Yo sé que a veces da la impresión de que llego a mi salón con lanzallamas, pero la verdad es que a mis alumnos siempre los trato con cariño. Es feo gritarle a un adolescente, es como gritarle a un perrito, pero además como si el perrito fuera quien paga tu sueldo. No se hace. Sin embargo, aquí en la privacidad de mi hogar, la historia es otra. A sus trabajos impresos sí les digo de todo. Con sus exámenes se me sale el Ricardo Darín que todos llevamos dentro.
Agarro la hoja bond de ambas orillas como si la estuviera cogiendo de las orejas y le susurro: oye por la concha pelirroja de tu tía la Jacinta ¿en qué academia te han entrenao tan feo? ¿cómo vas a escribir "ah" en vez de "ha" ¿Pa eso te HA parido tu vieja, AH? He escuchado reguetones con líneas argumentales mejor logradas. Ya ya arranca arranca. Luego le clavo la punta del lapicero como quien cogotea al examen y le hago sangrar el cero, pa que no se olvide nunca de este callejón sintáctico.

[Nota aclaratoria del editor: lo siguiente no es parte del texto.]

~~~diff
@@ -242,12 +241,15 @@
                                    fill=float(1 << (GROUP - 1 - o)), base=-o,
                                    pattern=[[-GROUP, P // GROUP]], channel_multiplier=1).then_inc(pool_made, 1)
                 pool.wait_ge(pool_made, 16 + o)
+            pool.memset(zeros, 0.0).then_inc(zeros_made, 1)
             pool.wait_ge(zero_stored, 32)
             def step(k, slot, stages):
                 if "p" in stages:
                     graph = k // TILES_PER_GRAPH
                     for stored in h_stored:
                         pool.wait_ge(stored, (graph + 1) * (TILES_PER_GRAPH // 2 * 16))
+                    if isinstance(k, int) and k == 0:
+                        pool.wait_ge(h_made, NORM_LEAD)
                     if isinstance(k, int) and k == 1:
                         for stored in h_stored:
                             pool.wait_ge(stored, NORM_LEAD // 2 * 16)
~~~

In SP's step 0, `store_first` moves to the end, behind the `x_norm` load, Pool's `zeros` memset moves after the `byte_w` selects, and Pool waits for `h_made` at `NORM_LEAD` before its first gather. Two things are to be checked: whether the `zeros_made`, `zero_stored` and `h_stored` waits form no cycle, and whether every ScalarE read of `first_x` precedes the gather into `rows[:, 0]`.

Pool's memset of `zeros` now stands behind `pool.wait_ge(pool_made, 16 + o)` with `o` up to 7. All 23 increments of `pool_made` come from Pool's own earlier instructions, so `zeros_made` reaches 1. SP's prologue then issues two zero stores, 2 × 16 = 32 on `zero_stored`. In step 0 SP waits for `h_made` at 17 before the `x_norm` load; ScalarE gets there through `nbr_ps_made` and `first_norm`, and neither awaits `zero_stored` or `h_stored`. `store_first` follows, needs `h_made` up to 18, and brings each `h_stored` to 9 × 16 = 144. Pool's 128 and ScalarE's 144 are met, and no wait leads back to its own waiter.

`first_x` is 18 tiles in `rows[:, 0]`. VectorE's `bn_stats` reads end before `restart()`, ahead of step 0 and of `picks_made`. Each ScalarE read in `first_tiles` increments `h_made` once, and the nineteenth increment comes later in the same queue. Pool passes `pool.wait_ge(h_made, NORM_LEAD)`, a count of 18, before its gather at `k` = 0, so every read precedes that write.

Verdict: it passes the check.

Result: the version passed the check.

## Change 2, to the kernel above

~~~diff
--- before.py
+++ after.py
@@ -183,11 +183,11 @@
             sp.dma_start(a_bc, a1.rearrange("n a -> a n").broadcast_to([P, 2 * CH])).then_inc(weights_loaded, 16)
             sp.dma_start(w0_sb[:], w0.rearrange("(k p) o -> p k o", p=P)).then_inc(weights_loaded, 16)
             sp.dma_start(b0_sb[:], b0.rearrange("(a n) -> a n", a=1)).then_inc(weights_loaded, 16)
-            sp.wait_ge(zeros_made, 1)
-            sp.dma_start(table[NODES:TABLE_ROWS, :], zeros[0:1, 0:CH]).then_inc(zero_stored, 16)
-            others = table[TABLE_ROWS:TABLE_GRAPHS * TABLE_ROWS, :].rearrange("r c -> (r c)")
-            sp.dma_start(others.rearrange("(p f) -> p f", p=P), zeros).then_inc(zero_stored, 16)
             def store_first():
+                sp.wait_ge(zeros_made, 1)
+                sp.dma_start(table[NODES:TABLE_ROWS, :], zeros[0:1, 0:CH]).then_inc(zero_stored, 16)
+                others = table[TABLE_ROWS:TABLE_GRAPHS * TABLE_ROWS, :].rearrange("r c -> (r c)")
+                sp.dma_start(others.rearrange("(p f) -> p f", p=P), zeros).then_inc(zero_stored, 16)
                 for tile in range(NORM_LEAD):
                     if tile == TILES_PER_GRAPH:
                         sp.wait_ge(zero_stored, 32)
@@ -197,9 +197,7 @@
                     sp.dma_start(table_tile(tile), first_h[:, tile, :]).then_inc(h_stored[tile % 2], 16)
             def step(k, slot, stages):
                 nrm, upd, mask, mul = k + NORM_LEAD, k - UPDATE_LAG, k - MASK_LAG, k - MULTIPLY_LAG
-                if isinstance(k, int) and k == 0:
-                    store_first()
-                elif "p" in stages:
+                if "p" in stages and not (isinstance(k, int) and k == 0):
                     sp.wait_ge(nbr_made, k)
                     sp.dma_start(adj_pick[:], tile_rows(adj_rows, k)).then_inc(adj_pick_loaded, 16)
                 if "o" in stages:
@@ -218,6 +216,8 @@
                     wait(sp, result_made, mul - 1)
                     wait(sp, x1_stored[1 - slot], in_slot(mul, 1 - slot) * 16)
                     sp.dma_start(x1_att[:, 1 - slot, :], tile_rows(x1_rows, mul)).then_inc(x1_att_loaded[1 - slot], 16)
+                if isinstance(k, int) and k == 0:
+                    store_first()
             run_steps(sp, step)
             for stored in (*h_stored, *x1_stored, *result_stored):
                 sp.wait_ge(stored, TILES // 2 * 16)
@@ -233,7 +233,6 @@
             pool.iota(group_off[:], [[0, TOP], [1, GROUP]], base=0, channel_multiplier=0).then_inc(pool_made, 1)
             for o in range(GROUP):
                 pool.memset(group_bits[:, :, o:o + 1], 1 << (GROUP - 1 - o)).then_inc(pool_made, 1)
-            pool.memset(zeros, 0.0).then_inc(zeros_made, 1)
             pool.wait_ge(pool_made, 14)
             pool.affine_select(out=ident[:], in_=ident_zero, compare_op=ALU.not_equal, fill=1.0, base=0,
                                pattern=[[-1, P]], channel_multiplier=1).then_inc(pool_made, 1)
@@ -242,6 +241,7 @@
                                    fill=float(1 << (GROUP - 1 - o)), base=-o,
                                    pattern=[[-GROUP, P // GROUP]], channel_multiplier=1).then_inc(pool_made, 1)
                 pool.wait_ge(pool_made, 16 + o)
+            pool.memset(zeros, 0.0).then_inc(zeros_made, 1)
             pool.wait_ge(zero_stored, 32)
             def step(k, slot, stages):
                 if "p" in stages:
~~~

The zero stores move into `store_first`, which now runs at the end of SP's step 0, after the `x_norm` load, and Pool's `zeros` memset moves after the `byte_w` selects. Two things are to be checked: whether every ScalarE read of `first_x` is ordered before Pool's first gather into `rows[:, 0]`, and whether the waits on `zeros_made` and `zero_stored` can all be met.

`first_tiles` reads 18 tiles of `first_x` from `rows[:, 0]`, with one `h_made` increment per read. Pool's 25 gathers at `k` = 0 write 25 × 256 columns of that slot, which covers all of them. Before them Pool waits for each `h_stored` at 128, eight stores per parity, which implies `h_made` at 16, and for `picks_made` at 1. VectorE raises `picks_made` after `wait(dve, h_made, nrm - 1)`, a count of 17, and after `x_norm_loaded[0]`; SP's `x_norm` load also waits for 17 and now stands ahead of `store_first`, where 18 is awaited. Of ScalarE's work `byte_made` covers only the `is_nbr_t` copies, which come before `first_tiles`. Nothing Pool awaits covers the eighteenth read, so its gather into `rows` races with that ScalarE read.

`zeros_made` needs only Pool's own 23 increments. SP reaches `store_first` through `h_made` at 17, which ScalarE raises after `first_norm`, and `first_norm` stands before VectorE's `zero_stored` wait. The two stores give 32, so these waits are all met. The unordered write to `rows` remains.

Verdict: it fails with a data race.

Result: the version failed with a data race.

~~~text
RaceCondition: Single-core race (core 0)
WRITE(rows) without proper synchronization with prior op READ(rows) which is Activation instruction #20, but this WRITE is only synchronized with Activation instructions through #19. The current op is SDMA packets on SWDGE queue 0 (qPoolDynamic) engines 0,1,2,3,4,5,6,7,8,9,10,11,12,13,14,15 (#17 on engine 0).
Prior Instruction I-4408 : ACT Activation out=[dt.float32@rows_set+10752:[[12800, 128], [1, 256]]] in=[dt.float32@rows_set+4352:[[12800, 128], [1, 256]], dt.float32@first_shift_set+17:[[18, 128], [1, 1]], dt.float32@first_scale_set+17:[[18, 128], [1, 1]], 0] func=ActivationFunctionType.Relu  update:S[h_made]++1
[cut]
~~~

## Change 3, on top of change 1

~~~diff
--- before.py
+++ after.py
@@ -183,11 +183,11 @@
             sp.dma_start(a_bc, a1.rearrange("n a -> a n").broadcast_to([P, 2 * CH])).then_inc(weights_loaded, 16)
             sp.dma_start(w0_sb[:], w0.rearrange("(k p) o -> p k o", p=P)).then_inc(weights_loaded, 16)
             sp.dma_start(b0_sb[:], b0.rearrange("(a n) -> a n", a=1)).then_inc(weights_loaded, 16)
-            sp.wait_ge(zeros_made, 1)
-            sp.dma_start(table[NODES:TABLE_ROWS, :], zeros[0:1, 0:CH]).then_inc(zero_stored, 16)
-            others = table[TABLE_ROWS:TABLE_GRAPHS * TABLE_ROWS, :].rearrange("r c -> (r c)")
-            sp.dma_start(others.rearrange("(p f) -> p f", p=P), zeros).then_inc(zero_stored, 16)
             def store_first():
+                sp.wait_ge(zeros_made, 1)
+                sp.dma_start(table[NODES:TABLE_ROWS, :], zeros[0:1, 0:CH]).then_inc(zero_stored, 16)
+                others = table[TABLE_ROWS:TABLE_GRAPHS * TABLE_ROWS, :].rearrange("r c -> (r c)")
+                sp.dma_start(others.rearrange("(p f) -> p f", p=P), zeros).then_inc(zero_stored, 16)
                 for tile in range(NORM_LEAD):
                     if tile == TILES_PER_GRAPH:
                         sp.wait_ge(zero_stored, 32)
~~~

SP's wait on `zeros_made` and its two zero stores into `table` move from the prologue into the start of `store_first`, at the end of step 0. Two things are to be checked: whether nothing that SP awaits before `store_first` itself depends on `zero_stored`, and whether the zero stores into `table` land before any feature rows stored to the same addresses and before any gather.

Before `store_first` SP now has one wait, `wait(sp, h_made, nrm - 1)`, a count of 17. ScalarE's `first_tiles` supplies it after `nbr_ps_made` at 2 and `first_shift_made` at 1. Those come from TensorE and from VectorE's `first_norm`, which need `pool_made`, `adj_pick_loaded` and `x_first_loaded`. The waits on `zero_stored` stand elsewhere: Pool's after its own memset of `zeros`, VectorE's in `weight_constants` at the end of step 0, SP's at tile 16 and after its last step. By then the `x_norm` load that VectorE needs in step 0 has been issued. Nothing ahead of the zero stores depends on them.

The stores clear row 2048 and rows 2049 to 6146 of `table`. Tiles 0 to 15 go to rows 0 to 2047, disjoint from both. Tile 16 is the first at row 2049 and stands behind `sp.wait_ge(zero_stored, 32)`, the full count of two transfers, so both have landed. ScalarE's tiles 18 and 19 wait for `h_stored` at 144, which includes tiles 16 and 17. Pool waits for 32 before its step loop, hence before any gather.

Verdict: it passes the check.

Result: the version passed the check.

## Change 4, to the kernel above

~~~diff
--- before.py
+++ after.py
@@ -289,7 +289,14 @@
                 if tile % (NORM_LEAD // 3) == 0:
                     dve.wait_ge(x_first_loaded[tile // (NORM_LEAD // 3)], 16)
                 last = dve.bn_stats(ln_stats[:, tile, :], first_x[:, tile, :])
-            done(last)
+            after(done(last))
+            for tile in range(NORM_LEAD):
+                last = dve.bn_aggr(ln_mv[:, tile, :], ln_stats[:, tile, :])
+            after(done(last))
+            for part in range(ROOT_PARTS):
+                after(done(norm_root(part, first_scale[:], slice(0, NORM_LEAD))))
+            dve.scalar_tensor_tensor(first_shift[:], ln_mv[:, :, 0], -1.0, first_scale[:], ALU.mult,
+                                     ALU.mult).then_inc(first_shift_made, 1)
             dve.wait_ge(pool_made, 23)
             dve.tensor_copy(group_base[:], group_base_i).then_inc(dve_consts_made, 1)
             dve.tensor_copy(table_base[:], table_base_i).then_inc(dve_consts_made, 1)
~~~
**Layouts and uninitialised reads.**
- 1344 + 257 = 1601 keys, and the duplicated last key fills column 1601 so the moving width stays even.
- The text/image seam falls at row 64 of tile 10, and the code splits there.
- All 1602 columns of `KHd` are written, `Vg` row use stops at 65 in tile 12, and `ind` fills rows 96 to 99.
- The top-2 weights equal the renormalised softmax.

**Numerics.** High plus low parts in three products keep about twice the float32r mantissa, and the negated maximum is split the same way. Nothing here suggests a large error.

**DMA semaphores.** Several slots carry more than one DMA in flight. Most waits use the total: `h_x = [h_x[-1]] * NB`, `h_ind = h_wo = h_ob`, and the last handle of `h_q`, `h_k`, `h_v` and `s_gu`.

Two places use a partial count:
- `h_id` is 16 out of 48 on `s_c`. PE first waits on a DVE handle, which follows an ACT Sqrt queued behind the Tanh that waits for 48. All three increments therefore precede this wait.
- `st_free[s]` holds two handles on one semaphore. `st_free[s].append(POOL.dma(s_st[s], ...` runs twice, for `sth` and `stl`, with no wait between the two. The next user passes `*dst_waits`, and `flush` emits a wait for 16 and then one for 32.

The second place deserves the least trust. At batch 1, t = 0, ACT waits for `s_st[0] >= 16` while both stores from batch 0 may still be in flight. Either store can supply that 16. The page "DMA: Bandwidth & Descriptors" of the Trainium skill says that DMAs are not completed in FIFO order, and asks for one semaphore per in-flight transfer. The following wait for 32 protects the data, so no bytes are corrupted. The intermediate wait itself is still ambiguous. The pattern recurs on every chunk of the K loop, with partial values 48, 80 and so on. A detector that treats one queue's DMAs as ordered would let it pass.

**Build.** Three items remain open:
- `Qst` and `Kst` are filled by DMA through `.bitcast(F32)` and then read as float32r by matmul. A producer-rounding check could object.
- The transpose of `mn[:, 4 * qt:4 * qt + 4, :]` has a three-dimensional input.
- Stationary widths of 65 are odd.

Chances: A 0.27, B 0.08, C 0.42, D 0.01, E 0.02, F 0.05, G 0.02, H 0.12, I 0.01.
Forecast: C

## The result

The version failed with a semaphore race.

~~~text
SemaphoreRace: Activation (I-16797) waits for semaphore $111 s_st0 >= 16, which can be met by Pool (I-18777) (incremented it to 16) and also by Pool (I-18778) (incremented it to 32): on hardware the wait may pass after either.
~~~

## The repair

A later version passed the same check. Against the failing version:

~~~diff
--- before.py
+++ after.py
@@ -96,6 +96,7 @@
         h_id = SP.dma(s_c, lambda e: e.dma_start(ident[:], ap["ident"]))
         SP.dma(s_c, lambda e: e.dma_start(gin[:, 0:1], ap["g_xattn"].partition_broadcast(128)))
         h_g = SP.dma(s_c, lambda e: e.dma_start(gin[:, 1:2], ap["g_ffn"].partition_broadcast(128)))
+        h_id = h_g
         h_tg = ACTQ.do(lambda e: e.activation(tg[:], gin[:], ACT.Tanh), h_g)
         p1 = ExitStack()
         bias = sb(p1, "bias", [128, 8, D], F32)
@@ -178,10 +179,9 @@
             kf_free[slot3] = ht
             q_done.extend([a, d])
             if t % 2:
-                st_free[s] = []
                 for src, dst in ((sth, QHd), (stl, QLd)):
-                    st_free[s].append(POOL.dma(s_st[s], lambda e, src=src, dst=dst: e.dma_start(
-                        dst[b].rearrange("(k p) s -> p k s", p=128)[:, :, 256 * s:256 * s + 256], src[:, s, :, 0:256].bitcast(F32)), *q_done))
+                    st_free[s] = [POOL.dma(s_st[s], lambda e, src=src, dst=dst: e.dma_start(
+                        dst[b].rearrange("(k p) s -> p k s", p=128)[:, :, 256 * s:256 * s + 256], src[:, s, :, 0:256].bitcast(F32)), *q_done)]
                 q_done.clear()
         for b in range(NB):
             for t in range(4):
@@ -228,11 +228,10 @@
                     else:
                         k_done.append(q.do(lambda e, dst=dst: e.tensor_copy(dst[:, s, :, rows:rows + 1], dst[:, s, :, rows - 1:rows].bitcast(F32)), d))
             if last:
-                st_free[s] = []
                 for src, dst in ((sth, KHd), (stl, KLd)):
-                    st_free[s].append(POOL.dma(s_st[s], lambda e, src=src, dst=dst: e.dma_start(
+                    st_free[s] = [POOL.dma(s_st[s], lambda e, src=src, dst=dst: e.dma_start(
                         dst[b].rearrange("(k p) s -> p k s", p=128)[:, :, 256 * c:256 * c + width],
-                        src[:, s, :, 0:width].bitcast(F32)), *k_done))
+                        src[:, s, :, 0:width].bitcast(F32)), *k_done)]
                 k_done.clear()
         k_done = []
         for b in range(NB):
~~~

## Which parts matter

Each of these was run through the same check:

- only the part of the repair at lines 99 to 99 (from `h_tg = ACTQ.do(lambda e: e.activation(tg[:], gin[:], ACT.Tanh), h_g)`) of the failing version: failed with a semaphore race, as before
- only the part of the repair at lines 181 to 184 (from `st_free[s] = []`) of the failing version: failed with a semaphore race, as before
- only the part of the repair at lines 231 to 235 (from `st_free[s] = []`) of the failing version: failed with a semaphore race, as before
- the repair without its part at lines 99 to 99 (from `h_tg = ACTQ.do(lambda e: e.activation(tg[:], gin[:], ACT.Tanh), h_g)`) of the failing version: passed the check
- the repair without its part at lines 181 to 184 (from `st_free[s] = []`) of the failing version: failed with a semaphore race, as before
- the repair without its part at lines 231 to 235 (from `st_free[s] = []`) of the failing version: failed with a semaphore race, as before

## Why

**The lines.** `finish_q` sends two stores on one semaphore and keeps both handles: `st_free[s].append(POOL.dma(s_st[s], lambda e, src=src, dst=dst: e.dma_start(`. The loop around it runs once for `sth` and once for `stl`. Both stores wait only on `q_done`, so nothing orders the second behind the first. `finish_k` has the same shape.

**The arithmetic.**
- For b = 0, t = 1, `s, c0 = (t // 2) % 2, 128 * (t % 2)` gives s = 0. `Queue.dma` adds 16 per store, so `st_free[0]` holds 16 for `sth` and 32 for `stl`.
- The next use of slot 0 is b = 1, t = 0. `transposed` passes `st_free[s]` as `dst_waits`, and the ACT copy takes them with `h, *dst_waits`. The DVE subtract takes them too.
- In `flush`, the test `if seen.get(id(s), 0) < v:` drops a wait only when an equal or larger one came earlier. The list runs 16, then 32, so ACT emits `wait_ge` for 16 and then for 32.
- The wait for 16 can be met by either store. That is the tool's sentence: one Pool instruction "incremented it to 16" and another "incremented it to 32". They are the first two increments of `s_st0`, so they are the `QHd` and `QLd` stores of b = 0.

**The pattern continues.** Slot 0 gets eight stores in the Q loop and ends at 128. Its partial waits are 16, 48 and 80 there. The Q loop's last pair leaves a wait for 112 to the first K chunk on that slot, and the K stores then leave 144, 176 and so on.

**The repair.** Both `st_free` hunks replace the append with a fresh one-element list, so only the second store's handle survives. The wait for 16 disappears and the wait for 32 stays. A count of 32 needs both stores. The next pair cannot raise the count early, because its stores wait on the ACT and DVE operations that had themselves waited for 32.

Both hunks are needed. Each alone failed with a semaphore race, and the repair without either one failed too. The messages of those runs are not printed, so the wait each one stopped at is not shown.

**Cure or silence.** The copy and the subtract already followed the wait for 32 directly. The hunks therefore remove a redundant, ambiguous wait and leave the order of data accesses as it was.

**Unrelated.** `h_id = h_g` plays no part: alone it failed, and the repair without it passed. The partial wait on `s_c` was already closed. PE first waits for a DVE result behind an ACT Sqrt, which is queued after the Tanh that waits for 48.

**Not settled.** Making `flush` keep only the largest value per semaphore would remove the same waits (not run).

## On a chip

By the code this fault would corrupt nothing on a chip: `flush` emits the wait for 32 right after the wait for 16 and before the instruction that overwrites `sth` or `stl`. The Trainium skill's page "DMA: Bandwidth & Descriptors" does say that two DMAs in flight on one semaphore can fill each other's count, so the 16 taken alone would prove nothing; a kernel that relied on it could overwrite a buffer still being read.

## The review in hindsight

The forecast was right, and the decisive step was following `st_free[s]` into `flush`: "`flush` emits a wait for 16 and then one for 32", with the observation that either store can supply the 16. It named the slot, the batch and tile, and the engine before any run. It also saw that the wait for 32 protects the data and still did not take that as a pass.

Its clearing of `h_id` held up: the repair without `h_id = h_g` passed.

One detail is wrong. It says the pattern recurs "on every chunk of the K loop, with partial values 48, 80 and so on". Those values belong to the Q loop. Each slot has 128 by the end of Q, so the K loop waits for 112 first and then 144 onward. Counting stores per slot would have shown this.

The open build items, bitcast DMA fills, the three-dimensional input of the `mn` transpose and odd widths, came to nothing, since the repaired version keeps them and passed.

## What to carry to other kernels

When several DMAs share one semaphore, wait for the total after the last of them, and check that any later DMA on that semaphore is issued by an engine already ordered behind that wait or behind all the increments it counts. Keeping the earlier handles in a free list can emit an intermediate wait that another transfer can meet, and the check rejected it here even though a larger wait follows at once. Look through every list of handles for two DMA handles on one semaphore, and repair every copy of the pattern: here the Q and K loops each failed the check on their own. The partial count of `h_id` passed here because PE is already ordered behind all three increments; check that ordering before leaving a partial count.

Al día siguiente llego al salón tranquilazo, los saludo con una sonrisa sincera y les devuelvo sus textos preguntándoles cómo han pasado el fin de semana. Sin embargo yo imagino que algo de estática maligna se contagia al papel bond porque cuando desde lejos ven que su examen llega más marcado que Jesucristo en la versión de Mel Gibson, les empiezan a temblar las manos y el puchero.
Oe, pero yo no venía a contar esto. Disculpen que me haya distraído, la furia es un animal escurridizo. La verdad es que yo venía a contar otra cosa mucho más bonita sobre la que ha escrito una alumna. Algo que me ha hecho tener una epifanía y pensar que TAL VEZ la razón no la tengo yo ni mi lapicero rojo sino mis alumnos.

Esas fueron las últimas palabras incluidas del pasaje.